Once carriers deem Suez to be a safe option – here insurance costs will be an important metric – "we should expect to see lines set to work to cut capacity in an aggressive fashion. This will come in the form of far greater scrapping (barely 85 KTEU of the 31 million TEU fleet was scrapped last year), heavier use of blank sailings and even longer-term idling (at present only 2.6 percent of container ships have been anchored)."

While the market is drifting away from carriers and that freight rates are likely to decrease when the Suez Canal reopens fully, Drewry feels carriers have the power to manage capacity in a variety of ways. "For this reason, we consider there to be a floor below which carriers will not allow the supply/demand balance, and therefore rates, to fall precipitously."

Trump and shipping
As much as carriers can edit the supply side of the equation, they do not have any influence over demand, which has as many question marks hanging over it. "The biggest wildcard is unquestionably the return to power of Donald Trump as U.S. President. He is promising hundreds of executive orders in the first week after his inauguration on January 20, including on the tariffs mooted during the campaign. We shall soon find out just how radical they will be, but for now the world has no clue as to who, how much or when. This is sub-optimal for a sector that by design craves predictability and multilateral coordination."

More recent reporting suggests that a gradualist approach is being considered, essentially ramping up tariff increases steadily in time, rather than in one go, but again, it’s difficult to know what to believe as Trump deploys a strategic ambiguity and one can never really know his true intentions, the update added.

"He really hates the U.S.’s trade imbalance, which has gotten out of hand in recent years. The U.S. has been running a goods deficits consistently since about the mid-1970s – so for a good 50 years or so – but it really started ballooning around the start of the century as globalisation and the outsourcing of manufacturing went into hyper drive."

As of November 2024, the U.S. trade balance for goods was in deficit to the tune of about $1.1 trillion YTD. After 11 months of last year, for every dollar in exports there was $1.57 cents in imports. "In Trump’s mind, tariffs will close that gap, boost U.S. treasury coffers as other countries will be forced to pay the higher duties – although that’s not how tariffs work – revive domestic manufacturing, add jobs, and make trading partners more acquiescent and negotiate more favourable deals for the U.S.

"Of course, we don’t know yet which countries will be targeted but one assumption might be to look at those with the biggest deficits. As of November 2024, they were China ($270 billion), Mexico ($157 billion) and Vietnam ($113 billion)."

The problem is that there is no telling which country might fall into Trump's crosshairs, and no country can be confident that it will escape the tariff radar, the update added.

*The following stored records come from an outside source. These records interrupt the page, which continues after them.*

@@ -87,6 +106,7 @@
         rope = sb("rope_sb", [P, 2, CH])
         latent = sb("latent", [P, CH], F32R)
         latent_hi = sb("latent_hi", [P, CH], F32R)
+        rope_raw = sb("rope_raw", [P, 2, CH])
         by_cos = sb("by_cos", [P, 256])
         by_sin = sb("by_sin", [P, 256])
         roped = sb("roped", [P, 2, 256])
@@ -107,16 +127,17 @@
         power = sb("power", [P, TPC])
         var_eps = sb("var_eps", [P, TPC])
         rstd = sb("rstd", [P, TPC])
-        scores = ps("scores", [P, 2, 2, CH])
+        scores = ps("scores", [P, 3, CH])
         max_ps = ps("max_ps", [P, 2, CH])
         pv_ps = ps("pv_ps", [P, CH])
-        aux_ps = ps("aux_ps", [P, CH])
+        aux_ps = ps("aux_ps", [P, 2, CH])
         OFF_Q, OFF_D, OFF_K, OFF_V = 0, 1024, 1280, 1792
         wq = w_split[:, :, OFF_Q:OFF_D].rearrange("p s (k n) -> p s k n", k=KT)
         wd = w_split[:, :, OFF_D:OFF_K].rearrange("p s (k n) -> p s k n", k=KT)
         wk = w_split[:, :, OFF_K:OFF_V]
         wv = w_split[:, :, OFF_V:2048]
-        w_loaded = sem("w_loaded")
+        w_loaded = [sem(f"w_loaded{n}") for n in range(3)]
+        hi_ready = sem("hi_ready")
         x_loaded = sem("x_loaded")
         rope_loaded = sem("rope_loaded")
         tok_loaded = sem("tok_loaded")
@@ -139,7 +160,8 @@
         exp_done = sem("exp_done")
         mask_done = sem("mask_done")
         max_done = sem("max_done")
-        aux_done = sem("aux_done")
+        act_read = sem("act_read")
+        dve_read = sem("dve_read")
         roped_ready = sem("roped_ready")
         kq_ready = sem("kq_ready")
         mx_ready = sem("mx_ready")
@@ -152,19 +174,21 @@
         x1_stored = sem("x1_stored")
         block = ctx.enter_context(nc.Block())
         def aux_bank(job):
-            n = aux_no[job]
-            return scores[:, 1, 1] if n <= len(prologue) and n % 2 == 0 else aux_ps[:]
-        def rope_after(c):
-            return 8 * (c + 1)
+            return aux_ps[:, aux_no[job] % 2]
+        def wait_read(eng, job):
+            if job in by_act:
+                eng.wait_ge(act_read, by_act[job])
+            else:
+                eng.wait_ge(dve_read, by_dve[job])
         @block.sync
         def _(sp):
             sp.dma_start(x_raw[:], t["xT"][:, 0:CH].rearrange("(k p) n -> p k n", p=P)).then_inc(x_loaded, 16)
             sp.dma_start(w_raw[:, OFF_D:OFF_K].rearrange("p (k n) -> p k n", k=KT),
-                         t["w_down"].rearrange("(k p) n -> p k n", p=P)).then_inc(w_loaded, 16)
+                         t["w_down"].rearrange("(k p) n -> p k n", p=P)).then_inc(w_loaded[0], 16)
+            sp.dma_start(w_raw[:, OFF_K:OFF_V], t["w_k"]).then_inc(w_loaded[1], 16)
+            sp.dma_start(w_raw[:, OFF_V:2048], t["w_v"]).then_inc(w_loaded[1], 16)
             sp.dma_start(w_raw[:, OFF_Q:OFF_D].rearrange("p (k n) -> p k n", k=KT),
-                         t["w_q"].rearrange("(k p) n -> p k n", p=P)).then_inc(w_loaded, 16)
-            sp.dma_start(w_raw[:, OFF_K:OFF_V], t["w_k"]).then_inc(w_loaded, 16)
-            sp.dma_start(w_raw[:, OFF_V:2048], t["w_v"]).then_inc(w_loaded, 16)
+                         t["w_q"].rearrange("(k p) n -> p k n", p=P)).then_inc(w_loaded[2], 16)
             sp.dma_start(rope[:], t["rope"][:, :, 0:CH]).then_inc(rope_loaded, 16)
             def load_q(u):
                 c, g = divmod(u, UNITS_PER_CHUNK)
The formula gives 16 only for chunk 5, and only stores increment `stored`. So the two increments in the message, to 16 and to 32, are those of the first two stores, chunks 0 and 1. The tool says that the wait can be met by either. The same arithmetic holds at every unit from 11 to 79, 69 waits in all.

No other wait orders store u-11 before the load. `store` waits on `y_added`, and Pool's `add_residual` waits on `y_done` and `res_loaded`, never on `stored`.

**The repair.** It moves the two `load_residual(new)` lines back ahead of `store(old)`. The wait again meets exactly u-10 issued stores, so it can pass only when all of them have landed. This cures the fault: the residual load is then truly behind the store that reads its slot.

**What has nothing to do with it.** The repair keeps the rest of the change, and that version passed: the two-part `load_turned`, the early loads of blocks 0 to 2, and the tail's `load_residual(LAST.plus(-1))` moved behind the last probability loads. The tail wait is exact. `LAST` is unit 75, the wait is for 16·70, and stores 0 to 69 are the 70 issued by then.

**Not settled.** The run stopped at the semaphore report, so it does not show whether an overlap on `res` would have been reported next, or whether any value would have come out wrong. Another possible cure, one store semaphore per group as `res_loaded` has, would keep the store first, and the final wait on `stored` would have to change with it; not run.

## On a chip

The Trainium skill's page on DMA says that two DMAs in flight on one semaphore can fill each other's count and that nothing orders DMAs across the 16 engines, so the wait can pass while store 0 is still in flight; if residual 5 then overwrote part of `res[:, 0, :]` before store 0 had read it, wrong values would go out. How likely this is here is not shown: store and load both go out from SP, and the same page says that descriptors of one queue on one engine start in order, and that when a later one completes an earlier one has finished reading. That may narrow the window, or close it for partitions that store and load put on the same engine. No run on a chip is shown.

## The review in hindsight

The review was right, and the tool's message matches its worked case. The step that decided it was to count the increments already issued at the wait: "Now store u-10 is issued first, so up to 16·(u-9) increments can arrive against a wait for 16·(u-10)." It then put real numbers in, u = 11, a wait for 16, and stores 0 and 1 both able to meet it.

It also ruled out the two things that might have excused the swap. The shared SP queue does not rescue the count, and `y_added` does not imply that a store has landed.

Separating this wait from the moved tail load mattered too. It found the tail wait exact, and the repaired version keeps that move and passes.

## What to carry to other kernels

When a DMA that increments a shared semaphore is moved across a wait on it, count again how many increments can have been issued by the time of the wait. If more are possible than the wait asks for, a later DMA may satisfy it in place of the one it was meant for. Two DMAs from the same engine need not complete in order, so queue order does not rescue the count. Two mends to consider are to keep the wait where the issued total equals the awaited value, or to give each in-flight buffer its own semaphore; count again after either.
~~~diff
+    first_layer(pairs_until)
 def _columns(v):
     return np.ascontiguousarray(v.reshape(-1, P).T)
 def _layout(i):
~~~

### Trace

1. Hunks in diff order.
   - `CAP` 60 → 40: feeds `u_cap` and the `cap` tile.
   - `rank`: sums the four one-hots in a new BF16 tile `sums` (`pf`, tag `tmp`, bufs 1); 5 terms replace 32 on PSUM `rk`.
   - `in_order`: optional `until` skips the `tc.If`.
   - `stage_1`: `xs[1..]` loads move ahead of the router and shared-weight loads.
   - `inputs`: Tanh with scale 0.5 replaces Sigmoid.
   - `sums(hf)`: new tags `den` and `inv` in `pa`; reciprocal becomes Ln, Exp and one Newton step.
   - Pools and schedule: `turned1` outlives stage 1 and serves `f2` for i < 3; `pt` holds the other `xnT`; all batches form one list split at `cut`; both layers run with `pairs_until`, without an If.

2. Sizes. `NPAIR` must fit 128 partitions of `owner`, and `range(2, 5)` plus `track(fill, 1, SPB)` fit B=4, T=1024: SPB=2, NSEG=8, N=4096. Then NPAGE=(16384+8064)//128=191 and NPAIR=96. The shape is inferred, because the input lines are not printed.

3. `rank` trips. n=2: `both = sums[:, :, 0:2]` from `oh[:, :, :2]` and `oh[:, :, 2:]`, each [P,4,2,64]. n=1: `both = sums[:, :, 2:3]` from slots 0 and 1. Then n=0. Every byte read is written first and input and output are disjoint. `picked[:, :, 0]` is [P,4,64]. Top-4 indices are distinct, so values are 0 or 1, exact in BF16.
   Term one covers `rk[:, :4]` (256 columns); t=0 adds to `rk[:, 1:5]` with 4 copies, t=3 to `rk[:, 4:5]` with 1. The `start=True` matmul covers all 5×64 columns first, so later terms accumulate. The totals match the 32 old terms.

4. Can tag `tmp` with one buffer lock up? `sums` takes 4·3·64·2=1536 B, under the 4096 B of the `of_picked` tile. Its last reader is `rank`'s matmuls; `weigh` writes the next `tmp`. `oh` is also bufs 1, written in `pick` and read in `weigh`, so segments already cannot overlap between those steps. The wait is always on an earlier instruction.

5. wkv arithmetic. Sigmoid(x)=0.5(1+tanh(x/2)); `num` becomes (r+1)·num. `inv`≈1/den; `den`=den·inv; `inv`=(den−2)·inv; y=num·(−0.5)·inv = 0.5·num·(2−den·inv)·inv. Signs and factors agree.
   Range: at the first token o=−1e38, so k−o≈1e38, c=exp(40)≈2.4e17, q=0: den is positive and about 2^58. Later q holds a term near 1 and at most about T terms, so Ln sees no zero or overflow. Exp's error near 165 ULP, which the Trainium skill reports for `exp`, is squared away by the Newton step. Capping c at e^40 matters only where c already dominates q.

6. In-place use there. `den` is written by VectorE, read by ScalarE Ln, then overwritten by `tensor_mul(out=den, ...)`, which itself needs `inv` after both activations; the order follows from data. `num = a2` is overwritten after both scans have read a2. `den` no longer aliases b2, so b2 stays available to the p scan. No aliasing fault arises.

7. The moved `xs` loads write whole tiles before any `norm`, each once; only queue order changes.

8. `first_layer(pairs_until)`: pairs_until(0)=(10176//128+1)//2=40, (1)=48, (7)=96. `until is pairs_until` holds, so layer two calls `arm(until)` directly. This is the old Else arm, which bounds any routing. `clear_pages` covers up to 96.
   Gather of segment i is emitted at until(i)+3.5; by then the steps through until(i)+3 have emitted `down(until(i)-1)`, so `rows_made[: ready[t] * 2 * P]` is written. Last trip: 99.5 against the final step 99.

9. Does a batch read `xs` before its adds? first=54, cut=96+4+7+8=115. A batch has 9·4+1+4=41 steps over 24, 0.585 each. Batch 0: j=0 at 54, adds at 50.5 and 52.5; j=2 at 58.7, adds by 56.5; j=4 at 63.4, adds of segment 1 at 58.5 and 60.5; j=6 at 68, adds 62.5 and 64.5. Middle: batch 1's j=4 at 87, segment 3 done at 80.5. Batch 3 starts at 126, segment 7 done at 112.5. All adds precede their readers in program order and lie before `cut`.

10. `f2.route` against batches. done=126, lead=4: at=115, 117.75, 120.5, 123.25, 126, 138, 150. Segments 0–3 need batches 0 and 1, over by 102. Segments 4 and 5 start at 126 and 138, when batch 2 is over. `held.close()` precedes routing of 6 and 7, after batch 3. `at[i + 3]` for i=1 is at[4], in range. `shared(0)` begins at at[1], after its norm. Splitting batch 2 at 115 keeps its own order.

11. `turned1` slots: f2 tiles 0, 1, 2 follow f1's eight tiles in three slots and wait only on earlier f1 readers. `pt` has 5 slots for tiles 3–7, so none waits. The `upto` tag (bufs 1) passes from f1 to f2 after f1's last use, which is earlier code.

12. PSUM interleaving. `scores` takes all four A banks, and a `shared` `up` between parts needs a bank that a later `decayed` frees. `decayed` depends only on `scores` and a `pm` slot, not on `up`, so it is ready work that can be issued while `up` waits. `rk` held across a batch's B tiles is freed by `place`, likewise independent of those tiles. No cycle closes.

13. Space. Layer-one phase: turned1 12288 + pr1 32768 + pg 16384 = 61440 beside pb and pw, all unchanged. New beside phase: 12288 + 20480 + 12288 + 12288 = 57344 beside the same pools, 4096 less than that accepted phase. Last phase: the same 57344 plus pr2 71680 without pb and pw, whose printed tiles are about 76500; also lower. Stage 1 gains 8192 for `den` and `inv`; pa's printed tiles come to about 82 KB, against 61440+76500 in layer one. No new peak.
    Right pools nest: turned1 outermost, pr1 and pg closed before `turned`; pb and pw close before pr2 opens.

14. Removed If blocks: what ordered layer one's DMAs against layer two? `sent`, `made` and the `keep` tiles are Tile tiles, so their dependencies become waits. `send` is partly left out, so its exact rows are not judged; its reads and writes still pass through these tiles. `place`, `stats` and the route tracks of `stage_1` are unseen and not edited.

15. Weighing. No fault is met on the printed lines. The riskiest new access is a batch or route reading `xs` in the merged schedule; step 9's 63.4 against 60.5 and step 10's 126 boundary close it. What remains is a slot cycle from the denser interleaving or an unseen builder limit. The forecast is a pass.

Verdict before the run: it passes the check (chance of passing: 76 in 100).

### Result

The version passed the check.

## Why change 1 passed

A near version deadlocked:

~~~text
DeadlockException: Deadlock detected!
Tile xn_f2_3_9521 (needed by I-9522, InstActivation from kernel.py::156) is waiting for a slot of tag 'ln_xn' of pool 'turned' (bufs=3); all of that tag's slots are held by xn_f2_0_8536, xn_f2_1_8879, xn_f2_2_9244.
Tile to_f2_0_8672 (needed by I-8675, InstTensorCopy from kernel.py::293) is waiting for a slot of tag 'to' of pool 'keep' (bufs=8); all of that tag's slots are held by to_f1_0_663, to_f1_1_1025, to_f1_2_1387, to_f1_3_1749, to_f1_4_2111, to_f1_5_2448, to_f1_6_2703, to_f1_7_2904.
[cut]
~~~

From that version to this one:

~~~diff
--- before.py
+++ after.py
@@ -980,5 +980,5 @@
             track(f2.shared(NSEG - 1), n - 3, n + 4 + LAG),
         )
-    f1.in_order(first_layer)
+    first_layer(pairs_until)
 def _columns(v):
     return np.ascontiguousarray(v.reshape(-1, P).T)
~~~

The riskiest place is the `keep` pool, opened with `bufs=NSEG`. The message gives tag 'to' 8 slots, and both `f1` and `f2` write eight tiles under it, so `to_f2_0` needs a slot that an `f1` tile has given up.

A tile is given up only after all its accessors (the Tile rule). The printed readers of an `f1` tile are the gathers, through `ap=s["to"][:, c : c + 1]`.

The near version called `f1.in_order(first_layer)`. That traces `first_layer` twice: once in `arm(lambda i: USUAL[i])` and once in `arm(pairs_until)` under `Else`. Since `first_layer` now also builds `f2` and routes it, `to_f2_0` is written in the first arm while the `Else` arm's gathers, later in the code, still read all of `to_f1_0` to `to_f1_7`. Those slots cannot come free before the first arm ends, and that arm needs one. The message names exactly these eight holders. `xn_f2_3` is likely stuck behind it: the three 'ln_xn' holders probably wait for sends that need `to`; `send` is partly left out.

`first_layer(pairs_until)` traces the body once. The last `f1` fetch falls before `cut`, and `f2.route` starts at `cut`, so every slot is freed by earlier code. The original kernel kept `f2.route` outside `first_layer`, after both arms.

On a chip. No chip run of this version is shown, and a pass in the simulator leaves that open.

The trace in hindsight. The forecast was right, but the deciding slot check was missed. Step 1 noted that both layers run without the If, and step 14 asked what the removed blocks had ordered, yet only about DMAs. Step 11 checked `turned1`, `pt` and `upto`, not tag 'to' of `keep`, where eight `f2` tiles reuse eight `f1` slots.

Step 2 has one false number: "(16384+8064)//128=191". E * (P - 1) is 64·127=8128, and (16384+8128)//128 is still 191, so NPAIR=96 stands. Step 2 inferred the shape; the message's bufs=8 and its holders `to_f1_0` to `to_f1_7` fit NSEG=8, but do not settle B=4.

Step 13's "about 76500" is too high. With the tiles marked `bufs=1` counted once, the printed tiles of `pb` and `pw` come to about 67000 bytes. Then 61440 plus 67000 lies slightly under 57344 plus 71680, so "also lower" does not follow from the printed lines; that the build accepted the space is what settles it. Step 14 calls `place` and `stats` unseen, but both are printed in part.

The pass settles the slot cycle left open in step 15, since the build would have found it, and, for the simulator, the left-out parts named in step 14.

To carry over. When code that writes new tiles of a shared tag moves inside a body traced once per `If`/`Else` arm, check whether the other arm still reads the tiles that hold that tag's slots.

In the America First Trade Policy signed immediately after taking oath, Trump said: "The Secretary of Commerce, in consultation with the Secretary of the Treasury and the United States Trade Representative, shall investigate the causes of our country’s large and persistent annual trade deficits in goods as well as the economic and national security implications and risks resulting from such deficits, and recommend appropriate measures, such as a global supplemental tariff or other policies, to remedy such deficits."